Tyson Noffke works on his log rolling technique at the John W. Chapman Aquatic Center in Holmen, while fellow log-rolling instructor Ben Brinks steadies the log. The two instructors will teach log rolling at the Holmen aquatic center this summer.

Anyone who would like to know how easy – and fun – it can be to “fall off a log” can get actual experience at the John W. Chapman Aquatic Center in Holmen this summer. Log rolling classes are back at the aquatic center after a lapse of a couple years.

Two recent Holmen High School graduates, Tyson Noffke and Ben Brinks, will teach classes in the revived sport this summer. Noffke first tried log rolling a few years ago during a visit to Wisconsin Dells. Working at the Holmen aquatic center this summer, Noffke decided to try the sport again.

“I saw the old log lying up against the fence (at the aquatic center) and thought I should give it another try,” said Noffke.

Both Noffke and Brinks say log rolling can be a demanding sport.

“It’s very tiring,” said Brinks. “First you have to learn the balance and agility and then build up the endurance.”

The log rolling classes are open to any skill level. Classes are offered in two-week sessions with two offerings per day. The earlier classes run from 11 to 11:25 a.m., and the later classes run from 11:30 to 11:55 a.m. The sessions run from June 22 through July 3, July 6-17, July 20-31 and Aug. 3-14.

Log rolling didn’t start out as a sport; it was serious business in the lumber industry of the 1800s. With thousands of logs getting sent down Wisconsin’s rivers, there were often log jams. To untangle the timbers, men had to walk across the floating logs to separate the logs.

The practice eventually led to competitions to see who could stay on top of a floating log the longest. Even after the lumbering era slowed, a number of old lumbermen kept up their skills. Bands of log rollers gave exhibitions of the “favorite sport of the American lumberjack” throughout the country, helping to keep the sport alive.

Competitions, now known as roleos, pit two people against each other to see which will be the last one standing on the log. The winner of the first unofficial log rolling world championship was a Wisconsin man – Tom Fleming of Eau Claire took first place in 1898 at the Omaha, Neb., competition.

Initially, logs used in competitions were made of pine or fir.
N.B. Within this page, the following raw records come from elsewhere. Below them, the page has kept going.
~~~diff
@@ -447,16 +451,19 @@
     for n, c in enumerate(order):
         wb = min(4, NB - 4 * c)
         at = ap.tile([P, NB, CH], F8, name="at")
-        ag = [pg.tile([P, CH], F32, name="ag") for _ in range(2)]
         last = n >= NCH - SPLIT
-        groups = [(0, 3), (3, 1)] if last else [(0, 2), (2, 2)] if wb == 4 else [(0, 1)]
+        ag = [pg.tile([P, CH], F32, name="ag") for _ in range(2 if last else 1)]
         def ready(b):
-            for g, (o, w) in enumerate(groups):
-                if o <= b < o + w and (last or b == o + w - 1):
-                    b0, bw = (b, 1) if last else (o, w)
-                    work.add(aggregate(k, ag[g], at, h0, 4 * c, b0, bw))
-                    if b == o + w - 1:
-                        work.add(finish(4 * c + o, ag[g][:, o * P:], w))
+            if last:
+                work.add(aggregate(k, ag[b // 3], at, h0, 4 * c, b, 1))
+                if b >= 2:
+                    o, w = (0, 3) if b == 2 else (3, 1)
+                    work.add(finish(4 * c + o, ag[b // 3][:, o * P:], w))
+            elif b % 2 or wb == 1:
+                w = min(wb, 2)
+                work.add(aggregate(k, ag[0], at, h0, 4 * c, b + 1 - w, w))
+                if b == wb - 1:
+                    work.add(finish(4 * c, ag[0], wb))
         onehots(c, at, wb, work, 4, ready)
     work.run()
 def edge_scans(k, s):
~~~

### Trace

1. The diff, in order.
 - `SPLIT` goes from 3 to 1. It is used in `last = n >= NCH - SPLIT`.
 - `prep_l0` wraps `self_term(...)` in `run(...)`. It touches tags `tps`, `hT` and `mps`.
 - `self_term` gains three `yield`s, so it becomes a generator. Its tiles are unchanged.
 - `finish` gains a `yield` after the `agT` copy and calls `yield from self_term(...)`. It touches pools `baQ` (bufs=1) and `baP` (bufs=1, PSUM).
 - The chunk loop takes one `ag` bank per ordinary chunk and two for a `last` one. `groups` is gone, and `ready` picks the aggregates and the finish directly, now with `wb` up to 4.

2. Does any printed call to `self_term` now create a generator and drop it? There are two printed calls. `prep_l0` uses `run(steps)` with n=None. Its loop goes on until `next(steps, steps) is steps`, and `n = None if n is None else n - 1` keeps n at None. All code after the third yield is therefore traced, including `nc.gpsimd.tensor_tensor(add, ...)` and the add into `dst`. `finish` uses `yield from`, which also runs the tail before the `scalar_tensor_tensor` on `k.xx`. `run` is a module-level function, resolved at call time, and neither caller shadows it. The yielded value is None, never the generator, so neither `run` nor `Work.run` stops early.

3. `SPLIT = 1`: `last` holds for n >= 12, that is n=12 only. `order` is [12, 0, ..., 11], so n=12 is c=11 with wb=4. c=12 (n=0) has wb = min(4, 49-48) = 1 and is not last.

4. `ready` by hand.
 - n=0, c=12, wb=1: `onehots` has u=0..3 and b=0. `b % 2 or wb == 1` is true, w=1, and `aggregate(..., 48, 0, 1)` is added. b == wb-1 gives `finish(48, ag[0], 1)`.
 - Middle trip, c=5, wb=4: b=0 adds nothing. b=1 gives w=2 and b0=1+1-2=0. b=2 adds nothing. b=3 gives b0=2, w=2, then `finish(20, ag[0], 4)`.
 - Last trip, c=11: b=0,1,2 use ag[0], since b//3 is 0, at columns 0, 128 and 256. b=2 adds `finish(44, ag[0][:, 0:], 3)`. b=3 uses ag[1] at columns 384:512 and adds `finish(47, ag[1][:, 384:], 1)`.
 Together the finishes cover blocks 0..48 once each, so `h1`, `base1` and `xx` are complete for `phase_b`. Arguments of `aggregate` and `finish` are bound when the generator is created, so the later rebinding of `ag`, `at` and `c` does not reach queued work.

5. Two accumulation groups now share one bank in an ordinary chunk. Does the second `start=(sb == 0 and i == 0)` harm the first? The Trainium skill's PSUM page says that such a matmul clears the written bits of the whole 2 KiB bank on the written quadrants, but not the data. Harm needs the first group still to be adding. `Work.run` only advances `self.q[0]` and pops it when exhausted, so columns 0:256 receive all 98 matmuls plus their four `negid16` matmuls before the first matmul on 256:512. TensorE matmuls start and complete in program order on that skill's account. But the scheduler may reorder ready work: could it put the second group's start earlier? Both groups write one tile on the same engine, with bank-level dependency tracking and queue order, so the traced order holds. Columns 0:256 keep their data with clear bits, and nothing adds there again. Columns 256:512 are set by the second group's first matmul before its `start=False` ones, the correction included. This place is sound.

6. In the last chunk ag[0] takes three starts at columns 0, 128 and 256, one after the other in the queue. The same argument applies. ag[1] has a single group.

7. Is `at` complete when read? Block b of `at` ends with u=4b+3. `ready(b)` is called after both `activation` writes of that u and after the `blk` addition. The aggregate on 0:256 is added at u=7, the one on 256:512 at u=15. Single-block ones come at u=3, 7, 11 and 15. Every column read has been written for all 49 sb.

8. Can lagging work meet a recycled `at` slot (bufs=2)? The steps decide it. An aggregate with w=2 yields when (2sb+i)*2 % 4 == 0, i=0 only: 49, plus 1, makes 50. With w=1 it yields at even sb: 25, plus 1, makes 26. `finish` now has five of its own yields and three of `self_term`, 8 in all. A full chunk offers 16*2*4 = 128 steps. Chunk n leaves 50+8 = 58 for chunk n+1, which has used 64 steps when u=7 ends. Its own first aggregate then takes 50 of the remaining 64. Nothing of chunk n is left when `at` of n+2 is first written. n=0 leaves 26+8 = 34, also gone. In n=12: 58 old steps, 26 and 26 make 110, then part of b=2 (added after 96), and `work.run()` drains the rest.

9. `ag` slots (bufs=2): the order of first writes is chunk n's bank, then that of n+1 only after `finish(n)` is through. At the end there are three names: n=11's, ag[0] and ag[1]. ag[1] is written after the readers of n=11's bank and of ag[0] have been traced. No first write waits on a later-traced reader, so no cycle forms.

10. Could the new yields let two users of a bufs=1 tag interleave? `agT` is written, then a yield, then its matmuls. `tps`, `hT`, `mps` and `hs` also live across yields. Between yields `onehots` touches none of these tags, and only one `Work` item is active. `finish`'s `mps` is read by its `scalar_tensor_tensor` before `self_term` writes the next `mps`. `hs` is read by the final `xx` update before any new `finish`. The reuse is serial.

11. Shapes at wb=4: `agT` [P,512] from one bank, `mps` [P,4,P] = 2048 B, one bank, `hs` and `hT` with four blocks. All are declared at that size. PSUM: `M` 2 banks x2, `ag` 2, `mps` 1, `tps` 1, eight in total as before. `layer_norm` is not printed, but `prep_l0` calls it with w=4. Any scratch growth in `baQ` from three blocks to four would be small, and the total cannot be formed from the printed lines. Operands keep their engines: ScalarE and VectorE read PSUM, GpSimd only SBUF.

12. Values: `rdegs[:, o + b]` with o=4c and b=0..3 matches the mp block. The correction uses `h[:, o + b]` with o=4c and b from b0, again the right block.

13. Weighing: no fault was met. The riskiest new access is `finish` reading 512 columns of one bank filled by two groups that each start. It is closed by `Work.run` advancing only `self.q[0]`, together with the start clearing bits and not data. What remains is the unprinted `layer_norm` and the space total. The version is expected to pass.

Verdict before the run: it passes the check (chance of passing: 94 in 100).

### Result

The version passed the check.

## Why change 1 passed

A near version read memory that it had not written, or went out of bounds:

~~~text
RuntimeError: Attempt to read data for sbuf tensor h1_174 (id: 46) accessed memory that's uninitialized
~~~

Eventually, red cedar was found to spin faster and float higher than other types of timber. The logs were lathe-turned to the diameter and length specifications by the International Log Rolling Association. Current regulations call for logs to be between 11 inches and 15 inches in diameter and between 12 feet and 13 feet in length, depending on the level of competition.

The United States Log Rolling Association is the governing body for competitions in this country.
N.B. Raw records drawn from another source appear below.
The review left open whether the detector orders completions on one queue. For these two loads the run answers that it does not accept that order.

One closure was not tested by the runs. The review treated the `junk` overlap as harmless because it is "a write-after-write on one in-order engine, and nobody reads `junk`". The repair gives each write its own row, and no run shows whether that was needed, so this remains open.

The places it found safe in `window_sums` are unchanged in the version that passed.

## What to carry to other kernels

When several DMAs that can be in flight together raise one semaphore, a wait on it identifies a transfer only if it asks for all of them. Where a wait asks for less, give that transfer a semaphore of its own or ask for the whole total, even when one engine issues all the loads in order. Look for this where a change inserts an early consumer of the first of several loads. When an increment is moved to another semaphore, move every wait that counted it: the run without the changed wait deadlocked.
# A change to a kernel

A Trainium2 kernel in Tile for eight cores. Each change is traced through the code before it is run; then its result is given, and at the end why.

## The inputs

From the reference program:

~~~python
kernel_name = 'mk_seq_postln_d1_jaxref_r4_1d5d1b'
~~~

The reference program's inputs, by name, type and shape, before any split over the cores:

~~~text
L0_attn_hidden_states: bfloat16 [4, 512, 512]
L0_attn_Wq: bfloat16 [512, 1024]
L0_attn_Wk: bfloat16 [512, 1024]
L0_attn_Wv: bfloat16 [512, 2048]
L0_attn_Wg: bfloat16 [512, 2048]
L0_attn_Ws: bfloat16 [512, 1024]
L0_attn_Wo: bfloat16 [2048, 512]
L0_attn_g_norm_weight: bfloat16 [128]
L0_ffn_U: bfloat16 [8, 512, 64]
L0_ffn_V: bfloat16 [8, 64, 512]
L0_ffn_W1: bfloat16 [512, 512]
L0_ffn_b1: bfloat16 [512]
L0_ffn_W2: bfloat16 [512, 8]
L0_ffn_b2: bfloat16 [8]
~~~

In the early days of the sport, competitors wore spiked shoes to give them traction on the wet timber. Unfortunately, the spikes damaged the logs. Because of the cost of frequently needing to replace the logs and the expense of the spiked shoes, the sport lagged in popularity.
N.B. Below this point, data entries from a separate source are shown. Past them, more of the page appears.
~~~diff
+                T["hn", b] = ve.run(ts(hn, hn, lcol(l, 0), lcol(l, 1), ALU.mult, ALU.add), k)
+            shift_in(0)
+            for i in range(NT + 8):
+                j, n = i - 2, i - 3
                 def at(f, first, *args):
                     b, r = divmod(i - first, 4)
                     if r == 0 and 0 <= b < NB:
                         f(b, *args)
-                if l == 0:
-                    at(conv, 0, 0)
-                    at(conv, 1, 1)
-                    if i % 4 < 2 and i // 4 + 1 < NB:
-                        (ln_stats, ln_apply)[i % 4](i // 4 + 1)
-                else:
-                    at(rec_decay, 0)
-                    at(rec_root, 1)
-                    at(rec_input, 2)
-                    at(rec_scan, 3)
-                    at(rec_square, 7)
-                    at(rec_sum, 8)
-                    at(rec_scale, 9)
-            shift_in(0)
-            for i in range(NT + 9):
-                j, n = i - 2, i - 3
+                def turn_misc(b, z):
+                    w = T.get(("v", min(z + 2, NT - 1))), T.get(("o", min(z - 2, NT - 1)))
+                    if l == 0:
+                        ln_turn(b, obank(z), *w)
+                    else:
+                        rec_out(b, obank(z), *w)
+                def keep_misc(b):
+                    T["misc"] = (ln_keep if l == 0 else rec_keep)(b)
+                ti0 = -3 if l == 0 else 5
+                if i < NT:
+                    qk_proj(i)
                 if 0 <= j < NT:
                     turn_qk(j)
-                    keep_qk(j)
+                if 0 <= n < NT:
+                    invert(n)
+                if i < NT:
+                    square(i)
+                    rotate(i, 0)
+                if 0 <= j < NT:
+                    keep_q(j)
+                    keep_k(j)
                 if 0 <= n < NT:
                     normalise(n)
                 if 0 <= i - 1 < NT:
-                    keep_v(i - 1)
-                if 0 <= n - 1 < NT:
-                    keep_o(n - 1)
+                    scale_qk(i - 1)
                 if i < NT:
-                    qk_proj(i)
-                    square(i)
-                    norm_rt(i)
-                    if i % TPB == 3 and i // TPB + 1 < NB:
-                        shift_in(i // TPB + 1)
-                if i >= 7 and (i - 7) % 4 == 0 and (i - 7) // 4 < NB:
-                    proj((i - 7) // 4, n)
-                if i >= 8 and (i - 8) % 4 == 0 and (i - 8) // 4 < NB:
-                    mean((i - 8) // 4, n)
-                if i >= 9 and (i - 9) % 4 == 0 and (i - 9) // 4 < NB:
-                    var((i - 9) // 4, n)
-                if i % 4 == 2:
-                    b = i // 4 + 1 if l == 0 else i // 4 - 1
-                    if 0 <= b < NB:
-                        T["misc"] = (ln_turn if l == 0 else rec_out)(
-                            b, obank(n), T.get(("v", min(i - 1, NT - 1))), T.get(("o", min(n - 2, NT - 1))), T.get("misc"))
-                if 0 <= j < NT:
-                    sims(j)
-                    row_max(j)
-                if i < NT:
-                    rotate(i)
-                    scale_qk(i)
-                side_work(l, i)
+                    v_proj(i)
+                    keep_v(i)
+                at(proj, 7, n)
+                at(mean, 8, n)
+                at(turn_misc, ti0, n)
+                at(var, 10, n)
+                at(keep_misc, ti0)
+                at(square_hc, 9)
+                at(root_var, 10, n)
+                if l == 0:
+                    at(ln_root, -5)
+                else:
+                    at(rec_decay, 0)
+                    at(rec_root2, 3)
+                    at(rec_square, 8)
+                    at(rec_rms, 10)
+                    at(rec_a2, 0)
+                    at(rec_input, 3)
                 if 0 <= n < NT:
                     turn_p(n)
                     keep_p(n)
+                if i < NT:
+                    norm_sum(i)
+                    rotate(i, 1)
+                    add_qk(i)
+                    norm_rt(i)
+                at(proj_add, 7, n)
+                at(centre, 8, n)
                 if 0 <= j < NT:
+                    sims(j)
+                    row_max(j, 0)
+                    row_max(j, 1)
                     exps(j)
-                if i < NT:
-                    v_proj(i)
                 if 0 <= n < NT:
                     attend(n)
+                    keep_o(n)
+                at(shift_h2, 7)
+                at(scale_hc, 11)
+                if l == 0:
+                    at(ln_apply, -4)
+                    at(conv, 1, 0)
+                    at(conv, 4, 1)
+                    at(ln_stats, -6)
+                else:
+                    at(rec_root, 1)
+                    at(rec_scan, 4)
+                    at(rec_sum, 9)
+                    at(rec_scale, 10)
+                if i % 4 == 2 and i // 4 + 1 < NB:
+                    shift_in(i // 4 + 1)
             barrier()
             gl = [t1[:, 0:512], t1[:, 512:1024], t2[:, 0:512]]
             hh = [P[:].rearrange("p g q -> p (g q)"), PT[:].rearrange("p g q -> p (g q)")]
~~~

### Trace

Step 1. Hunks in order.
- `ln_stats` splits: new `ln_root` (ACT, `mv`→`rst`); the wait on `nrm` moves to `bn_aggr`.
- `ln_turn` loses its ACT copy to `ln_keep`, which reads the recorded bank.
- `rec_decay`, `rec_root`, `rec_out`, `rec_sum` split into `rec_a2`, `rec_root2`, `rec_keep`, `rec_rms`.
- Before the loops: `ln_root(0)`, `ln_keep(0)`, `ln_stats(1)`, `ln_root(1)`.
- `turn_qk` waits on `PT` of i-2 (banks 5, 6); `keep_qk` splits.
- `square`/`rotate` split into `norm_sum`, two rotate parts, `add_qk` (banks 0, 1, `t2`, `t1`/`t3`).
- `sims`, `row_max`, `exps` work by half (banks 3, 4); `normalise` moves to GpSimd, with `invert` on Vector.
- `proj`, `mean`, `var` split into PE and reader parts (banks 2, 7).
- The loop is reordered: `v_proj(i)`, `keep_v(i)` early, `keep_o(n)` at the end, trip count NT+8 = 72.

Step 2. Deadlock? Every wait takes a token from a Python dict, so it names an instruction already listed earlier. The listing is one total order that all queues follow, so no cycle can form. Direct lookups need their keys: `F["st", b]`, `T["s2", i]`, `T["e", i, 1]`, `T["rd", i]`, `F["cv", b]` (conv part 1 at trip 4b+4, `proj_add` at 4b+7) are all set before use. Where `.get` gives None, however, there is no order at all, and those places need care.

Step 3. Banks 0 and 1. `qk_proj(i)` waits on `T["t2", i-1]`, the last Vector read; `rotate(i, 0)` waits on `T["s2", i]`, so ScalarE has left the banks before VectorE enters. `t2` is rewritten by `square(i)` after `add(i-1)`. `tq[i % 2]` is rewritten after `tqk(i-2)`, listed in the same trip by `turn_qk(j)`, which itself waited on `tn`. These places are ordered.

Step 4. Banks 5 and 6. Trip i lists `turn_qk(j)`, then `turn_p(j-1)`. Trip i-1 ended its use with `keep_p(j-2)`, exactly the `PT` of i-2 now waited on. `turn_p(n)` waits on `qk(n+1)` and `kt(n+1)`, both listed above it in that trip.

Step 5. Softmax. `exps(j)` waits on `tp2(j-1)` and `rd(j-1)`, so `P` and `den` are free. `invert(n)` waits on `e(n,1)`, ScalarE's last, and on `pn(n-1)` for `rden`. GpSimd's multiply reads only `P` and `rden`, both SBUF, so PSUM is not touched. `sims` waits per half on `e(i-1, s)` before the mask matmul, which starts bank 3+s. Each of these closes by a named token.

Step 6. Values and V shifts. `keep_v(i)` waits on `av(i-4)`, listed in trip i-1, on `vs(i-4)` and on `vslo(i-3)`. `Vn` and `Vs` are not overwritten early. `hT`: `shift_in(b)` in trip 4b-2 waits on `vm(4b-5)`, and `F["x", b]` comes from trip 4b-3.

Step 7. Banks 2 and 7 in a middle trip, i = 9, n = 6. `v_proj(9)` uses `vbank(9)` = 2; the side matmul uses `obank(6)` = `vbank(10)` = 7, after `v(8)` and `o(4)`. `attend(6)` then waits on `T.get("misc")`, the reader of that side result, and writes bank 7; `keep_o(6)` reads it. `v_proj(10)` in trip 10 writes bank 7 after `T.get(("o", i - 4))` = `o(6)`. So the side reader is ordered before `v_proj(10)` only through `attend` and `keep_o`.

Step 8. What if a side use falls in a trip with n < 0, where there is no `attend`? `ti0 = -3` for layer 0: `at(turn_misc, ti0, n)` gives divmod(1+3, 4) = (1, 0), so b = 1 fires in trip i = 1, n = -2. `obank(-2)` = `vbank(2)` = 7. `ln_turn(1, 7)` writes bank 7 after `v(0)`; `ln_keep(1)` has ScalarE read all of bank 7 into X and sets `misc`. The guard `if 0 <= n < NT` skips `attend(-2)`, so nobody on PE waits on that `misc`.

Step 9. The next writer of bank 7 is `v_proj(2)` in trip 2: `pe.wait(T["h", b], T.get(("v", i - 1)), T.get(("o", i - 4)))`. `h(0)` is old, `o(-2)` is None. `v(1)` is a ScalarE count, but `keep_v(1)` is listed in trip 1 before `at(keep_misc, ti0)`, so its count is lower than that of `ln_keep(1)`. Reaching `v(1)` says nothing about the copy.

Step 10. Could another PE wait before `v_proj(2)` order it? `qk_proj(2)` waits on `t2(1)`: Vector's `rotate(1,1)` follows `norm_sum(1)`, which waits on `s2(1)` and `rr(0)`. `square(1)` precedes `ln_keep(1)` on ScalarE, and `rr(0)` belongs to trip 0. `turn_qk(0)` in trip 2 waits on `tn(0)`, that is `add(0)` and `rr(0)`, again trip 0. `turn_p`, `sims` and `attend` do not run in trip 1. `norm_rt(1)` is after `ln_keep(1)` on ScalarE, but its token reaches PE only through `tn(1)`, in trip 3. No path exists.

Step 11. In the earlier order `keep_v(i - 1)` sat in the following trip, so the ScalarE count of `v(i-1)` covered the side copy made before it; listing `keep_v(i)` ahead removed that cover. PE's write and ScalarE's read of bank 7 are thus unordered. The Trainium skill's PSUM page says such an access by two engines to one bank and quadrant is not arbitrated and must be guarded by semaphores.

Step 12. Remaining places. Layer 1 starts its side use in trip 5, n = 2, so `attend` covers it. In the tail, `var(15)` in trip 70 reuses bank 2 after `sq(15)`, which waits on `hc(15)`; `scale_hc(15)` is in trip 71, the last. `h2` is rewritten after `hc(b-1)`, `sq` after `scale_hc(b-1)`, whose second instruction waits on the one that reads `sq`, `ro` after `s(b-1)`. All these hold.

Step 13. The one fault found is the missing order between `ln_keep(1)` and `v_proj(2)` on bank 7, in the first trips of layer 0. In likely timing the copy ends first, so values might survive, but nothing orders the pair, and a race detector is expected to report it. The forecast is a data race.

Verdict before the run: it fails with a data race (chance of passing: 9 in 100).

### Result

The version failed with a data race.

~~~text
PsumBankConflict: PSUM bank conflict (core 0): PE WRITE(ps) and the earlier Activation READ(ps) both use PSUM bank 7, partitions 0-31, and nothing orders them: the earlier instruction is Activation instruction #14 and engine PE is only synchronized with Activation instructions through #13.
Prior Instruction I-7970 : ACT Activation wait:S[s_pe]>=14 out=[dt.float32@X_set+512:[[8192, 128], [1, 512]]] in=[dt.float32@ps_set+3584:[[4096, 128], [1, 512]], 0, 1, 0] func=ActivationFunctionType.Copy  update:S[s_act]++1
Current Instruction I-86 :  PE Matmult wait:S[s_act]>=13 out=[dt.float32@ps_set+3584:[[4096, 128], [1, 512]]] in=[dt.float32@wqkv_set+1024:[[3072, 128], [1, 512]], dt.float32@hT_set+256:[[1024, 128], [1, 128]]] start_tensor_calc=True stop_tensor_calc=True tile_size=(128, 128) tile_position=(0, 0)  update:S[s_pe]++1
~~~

That changed in 1981 when Judy Scheer-Hoeschler came up with the idea to wrap the logs in carpeting. The La Crosse YMCA instructor’s innovation now allows competitors to log roll in bare feet when done in a pool. In natural bodies of water, competitors often wear shoes to protect their feet from the bottoms of lake or pond if they fall off the log.

Anyone interested in signing up for log rolling classes may do so at Holmen Village Hall, 421 S. Main St., at the aquatic center, or online at www.holmenwi.com/holmenpr.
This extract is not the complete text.